The pair has weakened in recent months after USD strength caused a test of appetite above 1.4600. Trend resistance has held strong in recent months prompting tests of support around 1.33, incidentally this level has held firm and a descending triangle has been formed. In rejection of trend resistance has prompted a correction to the downside as stochastics continue to fall. The MACD diff is negative and starting to diverge suggesting lower prices in the near term. The most recent candle is an inverted hammer which does suggest improving buying pressure, to confirm this, futures need to breach trend resistance. However, to confirm the correction on the downside futures need to break below the 200 DMA and then target 1.35.
The dollar index has remained on trend in the last week, as resistance at the 200 DMA and 50 DMA has held firm keeping the index on the back foot.

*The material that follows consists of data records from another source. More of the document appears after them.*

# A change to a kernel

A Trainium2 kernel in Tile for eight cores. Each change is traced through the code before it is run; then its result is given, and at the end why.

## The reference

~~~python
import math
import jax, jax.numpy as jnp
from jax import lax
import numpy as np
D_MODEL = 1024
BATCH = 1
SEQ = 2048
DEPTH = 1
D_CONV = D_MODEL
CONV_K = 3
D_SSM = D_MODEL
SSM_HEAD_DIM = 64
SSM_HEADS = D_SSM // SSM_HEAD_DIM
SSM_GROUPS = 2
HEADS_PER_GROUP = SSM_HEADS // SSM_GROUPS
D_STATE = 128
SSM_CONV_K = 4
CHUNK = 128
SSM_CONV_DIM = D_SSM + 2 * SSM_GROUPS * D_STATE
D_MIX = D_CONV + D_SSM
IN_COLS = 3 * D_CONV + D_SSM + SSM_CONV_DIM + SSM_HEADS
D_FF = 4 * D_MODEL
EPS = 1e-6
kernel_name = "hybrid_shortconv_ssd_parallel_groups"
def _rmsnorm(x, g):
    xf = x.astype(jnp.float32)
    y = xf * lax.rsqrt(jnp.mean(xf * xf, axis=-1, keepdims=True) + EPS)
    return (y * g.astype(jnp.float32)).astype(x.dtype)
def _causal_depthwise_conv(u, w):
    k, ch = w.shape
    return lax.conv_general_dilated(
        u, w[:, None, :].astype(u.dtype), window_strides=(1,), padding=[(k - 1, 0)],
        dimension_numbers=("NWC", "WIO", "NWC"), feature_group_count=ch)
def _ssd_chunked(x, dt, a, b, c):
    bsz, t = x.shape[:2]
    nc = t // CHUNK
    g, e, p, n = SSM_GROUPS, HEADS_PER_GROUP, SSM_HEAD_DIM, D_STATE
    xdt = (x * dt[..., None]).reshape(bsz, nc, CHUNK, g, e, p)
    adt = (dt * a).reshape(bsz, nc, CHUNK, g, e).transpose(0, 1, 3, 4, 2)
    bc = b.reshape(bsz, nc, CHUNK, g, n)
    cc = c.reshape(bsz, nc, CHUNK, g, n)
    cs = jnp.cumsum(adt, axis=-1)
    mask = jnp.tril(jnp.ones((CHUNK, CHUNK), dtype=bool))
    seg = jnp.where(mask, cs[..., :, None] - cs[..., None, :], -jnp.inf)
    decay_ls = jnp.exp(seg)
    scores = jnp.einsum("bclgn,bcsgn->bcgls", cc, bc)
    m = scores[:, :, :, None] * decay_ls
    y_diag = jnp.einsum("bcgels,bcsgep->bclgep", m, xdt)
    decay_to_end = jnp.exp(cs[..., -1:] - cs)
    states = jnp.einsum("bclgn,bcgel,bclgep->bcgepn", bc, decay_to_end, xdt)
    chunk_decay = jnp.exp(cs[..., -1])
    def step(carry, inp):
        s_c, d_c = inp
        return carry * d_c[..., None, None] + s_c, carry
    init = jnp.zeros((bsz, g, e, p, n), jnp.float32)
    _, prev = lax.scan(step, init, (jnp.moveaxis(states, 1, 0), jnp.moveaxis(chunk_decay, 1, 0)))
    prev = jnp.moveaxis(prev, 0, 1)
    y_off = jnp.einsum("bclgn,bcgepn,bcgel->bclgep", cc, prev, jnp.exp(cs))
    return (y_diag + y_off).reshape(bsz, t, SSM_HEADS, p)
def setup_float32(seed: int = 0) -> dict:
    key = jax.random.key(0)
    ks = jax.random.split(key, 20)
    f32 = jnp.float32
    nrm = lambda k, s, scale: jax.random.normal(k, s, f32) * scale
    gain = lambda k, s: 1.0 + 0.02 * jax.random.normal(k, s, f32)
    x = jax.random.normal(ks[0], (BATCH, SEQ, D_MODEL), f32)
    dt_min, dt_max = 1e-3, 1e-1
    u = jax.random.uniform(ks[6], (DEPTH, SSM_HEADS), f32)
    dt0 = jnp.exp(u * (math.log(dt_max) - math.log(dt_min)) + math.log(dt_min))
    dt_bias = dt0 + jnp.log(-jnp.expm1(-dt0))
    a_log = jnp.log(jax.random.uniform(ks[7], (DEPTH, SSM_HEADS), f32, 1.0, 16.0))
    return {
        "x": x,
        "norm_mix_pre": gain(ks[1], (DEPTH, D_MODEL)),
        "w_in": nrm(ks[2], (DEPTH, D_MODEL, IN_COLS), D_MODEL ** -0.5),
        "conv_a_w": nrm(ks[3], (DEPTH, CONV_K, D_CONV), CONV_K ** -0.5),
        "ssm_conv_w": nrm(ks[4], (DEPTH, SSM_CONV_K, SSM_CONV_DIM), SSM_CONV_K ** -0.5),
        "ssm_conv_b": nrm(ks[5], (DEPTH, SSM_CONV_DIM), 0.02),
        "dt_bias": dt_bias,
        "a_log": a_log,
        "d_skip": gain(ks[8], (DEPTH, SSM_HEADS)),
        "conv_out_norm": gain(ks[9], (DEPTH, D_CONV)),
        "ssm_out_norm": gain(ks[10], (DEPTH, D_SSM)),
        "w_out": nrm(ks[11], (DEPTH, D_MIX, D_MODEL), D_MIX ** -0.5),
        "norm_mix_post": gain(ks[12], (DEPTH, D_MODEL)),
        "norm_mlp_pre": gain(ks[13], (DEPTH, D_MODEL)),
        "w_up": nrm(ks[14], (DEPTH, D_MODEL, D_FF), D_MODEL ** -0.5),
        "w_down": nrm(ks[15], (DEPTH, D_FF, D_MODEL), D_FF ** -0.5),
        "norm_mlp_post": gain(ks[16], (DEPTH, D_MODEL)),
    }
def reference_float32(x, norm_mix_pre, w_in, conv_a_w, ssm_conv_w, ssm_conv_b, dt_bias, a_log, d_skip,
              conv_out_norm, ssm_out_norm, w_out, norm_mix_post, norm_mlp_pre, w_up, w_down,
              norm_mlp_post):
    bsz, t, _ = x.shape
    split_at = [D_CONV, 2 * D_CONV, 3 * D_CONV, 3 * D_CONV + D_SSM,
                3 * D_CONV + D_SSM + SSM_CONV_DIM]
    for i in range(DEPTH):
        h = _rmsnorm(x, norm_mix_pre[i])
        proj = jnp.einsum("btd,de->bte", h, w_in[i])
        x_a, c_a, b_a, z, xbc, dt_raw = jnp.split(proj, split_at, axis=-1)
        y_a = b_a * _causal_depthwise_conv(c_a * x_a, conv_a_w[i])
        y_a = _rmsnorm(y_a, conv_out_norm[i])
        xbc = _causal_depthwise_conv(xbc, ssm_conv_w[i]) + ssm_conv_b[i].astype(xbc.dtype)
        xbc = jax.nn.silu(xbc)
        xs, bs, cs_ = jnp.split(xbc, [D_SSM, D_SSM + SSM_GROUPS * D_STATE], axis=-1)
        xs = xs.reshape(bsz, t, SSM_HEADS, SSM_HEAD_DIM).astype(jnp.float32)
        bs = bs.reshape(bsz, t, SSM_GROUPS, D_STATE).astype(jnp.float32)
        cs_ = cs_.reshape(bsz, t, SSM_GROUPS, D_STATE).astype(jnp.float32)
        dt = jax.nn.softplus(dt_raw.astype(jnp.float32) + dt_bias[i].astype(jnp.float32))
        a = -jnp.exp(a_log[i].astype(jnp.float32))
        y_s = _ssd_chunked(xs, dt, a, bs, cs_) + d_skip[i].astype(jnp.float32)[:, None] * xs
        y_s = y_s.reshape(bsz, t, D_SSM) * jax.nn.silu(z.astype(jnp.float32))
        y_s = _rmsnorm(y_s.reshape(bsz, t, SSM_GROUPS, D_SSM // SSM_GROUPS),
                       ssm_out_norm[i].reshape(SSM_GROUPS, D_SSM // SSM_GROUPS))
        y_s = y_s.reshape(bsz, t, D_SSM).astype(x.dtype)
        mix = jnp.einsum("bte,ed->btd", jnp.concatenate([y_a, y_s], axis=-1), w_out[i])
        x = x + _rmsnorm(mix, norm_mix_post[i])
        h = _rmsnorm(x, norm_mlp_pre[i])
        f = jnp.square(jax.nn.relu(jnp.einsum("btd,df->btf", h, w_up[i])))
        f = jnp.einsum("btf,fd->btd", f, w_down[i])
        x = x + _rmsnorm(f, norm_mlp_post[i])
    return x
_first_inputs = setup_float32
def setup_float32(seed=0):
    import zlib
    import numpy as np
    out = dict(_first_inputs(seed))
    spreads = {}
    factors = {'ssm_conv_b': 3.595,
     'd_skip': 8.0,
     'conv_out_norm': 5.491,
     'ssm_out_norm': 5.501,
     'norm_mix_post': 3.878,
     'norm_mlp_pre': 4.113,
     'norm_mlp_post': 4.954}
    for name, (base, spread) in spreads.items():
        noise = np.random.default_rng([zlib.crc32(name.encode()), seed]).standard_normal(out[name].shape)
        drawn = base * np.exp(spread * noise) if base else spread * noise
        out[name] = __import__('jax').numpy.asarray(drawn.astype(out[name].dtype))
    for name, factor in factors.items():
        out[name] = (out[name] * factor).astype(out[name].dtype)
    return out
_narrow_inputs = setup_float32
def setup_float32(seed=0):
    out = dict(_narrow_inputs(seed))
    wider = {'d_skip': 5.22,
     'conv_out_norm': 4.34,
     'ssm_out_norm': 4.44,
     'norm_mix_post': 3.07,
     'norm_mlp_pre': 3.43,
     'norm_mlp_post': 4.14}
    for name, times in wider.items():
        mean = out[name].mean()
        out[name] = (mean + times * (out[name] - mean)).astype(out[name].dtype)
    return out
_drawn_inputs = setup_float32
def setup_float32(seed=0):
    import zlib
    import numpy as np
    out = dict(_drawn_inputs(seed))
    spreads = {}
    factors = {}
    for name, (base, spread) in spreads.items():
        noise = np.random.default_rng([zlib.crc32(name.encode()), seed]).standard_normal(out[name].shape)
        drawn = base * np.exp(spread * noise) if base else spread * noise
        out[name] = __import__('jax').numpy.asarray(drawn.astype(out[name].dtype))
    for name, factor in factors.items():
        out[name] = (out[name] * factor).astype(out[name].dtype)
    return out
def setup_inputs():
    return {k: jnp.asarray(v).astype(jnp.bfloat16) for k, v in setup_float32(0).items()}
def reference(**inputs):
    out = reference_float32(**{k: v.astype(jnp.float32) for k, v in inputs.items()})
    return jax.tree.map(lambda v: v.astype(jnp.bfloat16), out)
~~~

The stochastics are in negative territory but are starting to show signs of bottoming out, a buy signal could trigger a test of resistance at the 50 and 200 DMA. A break of this level could prompt a breakout towards 98. However, selling pressure has been strong and rallies sold into suggesting lack of appetite for higher prices. A break of support at 95.648 would confirm the sell off and could trigger further losses towards 95.